Emphatically delivered from the conference stage, this position may come across as adversarial. In reality Yodlee has a unique way of dealing with institutions that are reluctant to give access. The secret Yodlee way does not involve lawsuits. Instead, the aggregator falls back on a patient and persistent education process.
Yodlee’s Collaboration Model
Yodlee begins with the premise that banks want the same thing as Yodlee – to put customers first. Banks just have a different way of going about it. Their primary concern is not the aggregator’s business model or resulting commoditization of services. It’s security.
In the past, many data aggregators were getting their information through screen scraping: capturing log-in information to get access to data. This practice created spikes in volume of access to bank websites and exposed customers to account fraud and identity theft.
Yodlee is different with 73% of its data coming from direct feeds, but banks have no way of knowing that in the beginning of a relationship. The Yodlee teams tries to support the bank’s preference and address underlying concerns to facilitate a win-win outcome. The approach takes time and patience but can be effective.
Five years ago, the largest provider of private label credit cards in the US blocked all data aggregators. Consumers were unable access their credit card data via any third party application.
Yodlee approached the firm’s legal department last year in order to work out some kind of agreement to lift the blockade. They explain their approach to security and offered to undergo an audit in an effort to get them to open up access. It took around 10 months, but Yodlee ultimately prevailed and signed a contract to permit data aggregation. Patience and collaboration, backed by consumer demand, are a powerful combination.
Yodlee Fuels Advisor Intelligence
With the upcoming July API Phase 1 release that will enhance Yodlee data flow to subscriber platforms, advisors can expect improved functionality for monitoring available assets and allocations. Insight into cash flows will drive alerts on advisors’ dashboards, facilitating client outreach based on real-time data.
For example, Yodlee can identify 401(k) accounts with no contributions in over 90 days no matter who services those accounts. That effectively flags clients who may have changed jobs. The advisor gets a dashboard prompt him to reach out to the client and offer rollover services.
— Craig Iskowitz (@craigiskowitz) May 19, 2016
This is a move that was obvious from the moment Envestnet announced the Yodlee acquisition. Data aggregation services can actually be quite expensive, but the cost savings is a drop in the bucket compared to what they spent for the technology. Still, there is no reason to use external vendors when you have the same or better functionality available in house.
The Future of Data Aggregation
Leaving aside the turbulent relationship between banks and aggregators, there is no denying that data aggregation is here and getting better. Yodlee, CashEdge (now Fiserv), Morningstar’s ByAllAccounts, and newcomers like Quovo are all completing to provide the best data and the most robust analytics to power decisions.

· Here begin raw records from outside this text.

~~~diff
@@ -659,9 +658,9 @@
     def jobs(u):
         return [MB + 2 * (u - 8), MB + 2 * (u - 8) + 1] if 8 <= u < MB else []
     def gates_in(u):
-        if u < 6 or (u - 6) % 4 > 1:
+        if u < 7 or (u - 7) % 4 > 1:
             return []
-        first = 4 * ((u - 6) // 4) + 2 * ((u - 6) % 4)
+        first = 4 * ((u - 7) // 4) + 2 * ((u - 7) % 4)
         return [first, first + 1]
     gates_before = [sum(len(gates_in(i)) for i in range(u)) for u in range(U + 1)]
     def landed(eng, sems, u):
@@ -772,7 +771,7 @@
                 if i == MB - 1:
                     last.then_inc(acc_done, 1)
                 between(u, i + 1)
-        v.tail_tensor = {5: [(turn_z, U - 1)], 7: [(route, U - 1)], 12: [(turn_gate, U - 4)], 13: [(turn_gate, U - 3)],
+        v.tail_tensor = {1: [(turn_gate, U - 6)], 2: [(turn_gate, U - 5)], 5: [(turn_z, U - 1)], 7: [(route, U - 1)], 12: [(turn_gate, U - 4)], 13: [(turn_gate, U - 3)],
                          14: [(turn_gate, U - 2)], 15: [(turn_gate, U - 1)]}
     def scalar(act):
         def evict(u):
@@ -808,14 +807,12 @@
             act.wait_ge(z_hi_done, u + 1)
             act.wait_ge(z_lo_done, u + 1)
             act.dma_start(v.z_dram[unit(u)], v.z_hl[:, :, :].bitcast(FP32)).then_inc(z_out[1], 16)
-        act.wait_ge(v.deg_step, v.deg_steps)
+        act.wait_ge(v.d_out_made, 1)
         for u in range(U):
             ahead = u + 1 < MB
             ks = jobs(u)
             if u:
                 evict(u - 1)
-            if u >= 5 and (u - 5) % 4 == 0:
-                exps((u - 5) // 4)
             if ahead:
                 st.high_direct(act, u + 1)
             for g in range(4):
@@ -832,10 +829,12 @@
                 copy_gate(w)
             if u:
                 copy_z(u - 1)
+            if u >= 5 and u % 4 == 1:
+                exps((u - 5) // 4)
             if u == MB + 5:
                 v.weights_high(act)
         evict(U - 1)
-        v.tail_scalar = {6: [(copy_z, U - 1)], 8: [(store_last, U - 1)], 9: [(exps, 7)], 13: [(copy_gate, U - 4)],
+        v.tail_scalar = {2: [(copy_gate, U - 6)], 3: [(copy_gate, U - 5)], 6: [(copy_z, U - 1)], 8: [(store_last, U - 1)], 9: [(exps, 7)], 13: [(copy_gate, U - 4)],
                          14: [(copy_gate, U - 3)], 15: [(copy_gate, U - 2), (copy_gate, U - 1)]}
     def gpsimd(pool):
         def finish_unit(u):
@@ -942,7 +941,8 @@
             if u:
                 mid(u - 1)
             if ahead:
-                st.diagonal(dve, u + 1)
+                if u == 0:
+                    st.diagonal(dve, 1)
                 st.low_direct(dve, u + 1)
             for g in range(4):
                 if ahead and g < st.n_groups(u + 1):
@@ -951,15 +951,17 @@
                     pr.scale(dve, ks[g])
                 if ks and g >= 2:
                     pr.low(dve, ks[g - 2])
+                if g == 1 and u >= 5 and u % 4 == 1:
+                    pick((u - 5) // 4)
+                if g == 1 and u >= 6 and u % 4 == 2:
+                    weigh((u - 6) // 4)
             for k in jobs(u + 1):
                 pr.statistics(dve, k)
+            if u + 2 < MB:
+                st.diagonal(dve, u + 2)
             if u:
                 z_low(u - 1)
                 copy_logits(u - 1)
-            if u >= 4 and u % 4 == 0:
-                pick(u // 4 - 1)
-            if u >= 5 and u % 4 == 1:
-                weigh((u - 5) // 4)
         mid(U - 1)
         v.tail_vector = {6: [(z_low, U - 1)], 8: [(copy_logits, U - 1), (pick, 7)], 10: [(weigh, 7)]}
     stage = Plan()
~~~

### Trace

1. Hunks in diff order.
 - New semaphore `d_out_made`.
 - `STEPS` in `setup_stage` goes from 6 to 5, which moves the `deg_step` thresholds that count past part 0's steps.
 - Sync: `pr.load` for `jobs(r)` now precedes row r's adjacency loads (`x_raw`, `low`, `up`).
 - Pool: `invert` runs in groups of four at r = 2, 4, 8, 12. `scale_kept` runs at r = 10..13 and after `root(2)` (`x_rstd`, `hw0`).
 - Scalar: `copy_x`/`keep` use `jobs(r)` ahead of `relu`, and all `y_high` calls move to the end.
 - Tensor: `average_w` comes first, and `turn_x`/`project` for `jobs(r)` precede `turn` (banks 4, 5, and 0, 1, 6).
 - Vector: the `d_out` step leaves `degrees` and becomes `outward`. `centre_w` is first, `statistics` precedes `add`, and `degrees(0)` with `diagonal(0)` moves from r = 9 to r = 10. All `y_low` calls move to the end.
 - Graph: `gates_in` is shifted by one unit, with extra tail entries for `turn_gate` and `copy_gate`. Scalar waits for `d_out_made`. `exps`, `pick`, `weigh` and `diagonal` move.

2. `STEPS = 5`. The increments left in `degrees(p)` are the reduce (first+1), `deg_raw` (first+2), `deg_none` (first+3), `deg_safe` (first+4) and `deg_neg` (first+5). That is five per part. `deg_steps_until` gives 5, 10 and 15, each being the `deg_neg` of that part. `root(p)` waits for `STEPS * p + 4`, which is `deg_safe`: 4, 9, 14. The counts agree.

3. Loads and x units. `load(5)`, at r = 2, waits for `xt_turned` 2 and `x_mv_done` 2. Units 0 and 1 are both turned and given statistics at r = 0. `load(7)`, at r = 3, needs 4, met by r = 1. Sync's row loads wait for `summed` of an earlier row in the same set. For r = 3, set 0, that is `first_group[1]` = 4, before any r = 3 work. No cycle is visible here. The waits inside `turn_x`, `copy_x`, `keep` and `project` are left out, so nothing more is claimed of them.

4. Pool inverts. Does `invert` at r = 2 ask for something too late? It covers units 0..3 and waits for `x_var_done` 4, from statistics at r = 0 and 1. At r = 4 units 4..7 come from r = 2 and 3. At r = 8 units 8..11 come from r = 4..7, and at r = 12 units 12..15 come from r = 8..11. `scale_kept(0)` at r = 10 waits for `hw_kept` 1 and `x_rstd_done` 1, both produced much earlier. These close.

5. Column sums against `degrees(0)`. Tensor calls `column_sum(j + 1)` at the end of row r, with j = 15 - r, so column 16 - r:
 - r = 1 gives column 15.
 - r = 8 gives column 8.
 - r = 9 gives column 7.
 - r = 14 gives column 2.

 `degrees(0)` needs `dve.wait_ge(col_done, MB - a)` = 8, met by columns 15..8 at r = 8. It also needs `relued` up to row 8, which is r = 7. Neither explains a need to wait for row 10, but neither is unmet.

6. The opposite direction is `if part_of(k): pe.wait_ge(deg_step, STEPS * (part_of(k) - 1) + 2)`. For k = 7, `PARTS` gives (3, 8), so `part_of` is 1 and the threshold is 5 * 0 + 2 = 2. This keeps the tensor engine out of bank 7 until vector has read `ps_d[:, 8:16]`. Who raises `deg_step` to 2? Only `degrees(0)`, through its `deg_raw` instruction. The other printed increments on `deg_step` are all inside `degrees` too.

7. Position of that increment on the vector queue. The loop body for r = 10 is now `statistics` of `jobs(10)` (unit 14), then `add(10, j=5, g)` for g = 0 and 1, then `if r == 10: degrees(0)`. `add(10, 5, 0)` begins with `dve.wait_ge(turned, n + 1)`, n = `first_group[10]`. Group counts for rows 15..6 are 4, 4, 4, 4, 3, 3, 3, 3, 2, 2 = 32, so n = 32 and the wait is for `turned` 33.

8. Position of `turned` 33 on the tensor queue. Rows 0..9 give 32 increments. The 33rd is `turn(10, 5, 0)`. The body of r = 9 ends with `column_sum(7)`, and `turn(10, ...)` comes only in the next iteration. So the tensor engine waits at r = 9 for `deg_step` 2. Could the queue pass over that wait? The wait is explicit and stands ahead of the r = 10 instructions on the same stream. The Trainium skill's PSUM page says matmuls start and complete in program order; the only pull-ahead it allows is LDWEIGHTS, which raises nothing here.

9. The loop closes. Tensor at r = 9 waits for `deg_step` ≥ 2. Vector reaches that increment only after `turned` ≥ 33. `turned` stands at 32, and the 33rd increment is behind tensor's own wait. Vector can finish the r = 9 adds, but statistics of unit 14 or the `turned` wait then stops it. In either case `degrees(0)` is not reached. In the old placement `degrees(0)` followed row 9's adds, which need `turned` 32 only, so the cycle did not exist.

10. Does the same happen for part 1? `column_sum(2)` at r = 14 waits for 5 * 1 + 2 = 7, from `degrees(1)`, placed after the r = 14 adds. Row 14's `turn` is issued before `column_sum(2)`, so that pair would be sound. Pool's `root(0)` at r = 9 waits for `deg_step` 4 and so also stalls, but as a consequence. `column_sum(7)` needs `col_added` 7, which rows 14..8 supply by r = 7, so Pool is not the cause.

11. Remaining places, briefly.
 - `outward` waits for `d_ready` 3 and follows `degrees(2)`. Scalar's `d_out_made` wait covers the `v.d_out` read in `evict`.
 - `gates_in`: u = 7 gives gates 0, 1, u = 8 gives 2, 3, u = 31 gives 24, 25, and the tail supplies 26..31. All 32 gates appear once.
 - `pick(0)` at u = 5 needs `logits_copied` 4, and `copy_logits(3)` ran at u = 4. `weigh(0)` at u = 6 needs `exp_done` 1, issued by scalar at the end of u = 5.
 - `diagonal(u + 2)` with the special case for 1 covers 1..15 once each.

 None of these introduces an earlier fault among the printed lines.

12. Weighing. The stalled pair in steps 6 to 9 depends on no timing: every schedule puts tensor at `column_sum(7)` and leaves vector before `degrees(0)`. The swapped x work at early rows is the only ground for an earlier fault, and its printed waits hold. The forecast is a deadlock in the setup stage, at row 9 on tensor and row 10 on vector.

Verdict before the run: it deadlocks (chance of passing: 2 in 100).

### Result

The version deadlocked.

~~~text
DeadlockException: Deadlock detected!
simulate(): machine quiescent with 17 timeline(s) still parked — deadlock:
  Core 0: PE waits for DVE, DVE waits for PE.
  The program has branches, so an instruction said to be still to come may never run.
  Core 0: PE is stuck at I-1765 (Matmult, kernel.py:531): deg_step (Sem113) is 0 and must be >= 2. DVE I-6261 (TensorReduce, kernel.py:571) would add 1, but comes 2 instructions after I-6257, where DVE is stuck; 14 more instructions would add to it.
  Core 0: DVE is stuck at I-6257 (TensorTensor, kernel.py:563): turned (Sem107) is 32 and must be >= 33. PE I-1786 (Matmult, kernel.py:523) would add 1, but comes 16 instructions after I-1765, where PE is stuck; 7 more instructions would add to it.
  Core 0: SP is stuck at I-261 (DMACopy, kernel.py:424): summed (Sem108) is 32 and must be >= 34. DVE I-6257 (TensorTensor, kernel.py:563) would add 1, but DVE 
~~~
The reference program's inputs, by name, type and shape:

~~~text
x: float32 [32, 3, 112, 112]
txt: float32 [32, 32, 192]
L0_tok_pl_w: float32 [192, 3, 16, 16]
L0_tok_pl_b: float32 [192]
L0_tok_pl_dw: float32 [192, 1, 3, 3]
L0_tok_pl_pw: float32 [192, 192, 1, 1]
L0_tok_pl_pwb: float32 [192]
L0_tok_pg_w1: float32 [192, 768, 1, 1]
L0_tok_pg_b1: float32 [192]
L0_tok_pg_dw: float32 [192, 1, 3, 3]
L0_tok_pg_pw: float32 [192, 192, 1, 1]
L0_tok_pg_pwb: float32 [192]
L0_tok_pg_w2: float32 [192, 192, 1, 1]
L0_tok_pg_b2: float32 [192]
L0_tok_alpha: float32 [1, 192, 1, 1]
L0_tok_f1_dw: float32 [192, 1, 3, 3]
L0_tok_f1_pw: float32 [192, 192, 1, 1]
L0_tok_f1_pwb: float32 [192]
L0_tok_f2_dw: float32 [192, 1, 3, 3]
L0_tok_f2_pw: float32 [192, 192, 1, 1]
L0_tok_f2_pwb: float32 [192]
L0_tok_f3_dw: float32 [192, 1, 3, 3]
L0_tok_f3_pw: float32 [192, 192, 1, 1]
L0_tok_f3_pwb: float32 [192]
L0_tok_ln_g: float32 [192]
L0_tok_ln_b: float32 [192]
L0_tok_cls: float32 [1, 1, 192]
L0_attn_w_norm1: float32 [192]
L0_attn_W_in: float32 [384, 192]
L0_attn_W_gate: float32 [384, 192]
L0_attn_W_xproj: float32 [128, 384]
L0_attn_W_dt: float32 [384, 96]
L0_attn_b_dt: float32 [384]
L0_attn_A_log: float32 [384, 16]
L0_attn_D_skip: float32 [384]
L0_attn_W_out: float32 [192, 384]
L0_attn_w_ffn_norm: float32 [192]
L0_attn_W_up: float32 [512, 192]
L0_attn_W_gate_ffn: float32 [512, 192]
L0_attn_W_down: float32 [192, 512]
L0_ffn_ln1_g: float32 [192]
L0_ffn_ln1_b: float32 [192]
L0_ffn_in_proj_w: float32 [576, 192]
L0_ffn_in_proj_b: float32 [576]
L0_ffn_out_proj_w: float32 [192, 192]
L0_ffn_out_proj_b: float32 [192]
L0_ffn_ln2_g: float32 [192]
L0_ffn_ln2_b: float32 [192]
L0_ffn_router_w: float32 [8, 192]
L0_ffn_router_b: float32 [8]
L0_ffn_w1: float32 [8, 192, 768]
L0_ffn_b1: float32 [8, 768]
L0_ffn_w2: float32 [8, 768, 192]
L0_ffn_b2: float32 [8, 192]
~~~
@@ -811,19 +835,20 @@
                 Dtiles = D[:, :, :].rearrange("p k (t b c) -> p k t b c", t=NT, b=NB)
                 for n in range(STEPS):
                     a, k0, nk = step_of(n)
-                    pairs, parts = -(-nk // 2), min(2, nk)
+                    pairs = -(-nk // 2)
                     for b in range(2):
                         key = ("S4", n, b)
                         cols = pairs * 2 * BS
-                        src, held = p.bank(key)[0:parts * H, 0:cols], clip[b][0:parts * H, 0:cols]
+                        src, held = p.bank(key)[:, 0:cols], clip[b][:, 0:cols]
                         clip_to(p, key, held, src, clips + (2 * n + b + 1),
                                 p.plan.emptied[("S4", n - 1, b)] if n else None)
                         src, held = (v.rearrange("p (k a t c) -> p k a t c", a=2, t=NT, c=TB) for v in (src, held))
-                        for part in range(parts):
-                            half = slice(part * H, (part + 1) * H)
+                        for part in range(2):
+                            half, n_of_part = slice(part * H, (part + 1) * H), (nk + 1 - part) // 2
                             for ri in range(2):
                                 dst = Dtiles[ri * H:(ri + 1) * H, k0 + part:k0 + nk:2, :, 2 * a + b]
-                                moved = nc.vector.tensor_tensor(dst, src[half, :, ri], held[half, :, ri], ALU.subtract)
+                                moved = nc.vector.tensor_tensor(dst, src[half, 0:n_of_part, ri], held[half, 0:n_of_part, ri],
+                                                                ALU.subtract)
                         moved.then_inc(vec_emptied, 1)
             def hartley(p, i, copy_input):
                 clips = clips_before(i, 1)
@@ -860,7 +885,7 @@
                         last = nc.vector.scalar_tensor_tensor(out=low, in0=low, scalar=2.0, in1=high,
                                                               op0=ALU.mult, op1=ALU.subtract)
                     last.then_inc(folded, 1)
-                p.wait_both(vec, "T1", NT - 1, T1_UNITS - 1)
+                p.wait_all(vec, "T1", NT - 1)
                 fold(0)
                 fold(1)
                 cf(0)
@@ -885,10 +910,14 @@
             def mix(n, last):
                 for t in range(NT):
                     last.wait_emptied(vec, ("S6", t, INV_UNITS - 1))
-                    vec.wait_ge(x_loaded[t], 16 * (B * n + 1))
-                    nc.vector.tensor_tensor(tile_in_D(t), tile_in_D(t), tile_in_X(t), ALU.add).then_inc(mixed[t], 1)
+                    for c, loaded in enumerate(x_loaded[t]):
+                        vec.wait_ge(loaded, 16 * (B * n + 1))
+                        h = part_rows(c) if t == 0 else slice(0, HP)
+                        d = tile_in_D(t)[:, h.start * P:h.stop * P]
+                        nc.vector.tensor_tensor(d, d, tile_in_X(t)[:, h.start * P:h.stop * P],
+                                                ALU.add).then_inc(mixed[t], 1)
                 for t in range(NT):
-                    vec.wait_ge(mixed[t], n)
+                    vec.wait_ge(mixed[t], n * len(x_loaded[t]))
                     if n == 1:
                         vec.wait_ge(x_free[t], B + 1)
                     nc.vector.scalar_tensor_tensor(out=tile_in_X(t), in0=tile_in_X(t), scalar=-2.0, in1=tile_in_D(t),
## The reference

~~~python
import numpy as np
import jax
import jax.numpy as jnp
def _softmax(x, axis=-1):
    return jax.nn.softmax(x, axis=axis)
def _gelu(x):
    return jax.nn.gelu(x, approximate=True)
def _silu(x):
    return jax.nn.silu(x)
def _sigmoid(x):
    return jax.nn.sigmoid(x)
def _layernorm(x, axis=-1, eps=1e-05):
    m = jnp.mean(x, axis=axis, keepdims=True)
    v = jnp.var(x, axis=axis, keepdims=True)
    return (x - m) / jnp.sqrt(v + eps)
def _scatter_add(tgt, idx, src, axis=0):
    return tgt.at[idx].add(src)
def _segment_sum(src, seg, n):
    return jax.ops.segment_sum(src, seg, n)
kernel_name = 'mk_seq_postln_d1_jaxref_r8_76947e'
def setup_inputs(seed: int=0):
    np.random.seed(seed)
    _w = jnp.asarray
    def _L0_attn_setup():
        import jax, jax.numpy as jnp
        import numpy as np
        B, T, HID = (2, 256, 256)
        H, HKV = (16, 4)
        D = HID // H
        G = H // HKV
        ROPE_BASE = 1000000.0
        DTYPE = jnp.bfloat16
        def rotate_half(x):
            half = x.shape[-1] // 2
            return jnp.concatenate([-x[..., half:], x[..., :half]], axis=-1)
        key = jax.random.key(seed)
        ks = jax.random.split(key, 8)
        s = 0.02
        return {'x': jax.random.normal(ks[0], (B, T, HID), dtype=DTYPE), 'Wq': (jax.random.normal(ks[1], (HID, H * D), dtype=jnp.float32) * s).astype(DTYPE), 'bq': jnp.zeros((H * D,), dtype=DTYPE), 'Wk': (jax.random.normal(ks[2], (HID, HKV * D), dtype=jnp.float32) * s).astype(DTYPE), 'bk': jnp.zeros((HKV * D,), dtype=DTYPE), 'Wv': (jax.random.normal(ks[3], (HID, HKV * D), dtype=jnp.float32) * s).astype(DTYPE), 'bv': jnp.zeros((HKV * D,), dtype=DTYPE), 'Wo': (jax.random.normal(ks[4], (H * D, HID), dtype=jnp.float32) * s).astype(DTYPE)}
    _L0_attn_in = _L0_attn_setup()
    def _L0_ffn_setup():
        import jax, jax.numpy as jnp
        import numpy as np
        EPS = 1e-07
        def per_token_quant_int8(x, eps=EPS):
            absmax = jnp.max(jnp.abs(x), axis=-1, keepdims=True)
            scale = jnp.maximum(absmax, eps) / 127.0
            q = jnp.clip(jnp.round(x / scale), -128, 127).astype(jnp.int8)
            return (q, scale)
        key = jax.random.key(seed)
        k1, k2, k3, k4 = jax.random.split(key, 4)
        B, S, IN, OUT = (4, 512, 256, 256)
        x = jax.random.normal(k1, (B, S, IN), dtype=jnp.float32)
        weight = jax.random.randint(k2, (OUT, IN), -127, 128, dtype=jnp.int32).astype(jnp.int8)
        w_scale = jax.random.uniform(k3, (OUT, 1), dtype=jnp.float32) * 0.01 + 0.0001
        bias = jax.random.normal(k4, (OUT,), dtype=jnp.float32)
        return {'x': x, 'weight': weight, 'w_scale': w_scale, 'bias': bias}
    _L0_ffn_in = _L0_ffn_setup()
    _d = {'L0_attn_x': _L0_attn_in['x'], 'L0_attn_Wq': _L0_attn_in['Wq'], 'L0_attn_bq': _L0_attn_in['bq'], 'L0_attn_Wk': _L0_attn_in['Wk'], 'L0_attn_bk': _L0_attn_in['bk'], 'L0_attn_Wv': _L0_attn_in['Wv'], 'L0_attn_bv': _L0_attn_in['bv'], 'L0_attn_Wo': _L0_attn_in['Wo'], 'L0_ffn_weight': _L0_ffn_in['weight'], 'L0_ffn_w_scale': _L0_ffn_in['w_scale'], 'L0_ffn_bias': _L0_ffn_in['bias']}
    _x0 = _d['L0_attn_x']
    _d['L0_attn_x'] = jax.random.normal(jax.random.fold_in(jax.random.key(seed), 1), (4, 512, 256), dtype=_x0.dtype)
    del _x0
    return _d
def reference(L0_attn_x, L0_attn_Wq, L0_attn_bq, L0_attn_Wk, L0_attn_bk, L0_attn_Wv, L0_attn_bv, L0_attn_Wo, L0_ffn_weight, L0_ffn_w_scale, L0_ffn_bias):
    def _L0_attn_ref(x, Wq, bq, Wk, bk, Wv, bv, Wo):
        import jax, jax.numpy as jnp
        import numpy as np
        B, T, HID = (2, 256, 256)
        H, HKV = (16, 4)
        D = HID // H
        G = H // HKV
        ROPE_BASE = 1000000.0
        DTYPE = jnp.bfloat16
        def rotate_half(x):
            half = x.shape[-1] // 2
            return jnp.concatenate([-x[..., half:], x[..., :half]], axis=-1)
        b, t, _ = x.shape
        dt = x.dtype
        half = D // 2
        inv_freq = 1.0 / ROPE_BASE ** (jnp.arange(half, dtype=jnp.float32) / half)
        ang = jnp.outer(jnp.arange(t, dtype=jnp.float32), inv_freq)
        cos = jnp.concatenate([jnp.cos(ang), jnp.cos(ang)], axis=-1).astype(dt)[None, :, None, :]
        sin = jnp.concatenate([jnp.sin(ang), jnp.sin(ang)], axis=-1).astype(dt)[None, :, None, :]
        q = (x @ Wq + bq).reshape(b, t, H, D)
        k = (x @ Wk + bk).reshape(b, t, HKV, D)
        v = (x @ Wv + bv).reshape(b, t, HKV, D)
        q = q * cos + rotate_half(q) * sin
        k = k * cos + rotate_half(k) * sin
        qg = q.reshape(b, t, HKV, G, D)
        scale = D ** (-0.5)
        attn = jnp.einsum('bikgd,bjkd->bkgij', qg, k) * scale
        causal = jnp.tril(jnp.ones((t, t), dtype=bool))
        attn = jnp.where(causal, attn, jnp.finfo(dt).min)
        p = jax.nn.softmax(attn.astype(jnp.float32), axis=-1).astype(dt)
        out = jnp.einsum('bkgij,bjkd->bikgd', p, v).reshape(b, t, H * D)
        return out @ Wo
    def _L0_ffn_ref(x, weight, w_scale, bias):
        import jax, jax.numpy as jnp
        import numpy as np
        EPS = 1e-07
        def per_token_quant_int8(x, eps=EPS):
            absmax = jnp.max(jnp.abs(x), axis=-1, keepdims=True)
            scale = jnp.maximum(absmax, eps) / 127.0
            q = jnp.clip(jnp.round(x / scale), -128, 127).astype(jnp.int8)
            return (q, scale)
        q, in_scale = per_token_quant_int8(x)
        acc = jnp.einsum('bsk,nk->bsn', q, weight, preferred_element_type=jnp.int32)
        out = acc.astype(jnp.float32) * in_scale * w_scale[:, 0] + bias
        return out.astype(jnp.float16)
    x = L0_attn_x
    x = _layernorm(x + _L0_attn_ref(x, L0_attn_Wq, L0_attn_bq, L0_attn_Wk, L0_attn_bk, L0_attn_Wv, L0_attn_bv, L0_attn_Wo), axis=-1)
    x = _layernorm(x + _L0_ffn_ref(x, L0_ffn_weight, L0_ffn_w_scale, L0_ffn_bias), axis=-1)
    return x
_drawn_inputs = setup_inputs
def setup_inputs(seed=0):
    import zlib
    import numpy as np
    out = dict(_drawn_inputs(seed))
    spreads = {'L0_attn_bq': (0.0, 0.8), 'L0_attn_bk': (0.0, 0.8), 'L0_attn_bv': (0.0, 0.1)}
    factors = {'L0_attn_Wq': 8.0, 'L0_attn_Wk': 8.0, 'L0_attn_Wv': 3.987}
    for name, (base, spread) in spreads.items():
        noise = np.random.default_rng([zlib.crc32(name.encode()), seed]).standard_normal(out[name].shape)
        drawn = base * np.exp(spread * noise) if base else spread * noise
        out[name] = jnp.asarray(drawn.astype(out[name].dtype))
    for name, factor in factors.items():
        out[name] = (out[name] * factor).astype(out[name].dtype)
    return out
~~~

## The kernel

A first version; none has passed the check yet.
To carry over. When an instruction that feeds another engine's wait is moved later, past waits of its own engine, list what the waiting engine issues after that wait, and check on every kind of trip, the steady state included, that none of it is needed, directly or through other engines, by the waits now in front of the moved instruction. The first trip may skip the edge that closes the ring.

Acquisitions in this area are coming on fast, and the pool of independent aggregators is dwindling.
Nine months after the Envestnet-Yodlee acquisition, analysts continue to question the value of the deal. Envestnet’s stock price has not fully recovered. It also seems that Envestnet is not getting preferential treatment over legacy Yodlee clients.
Based on the conference session, Yodlee’s focus on providing reliable and actionable data is impressive. The upcoming Phase 1 API release is expected to improve advisor insights, and the Phase 2 release in October will bring deeper integration into the advisor workflow. The integration of the two companies appears to be creating the expected synergies. Envestnet is betting that their clients will pay for the opportunity to capture greater wallet share through digital engagement.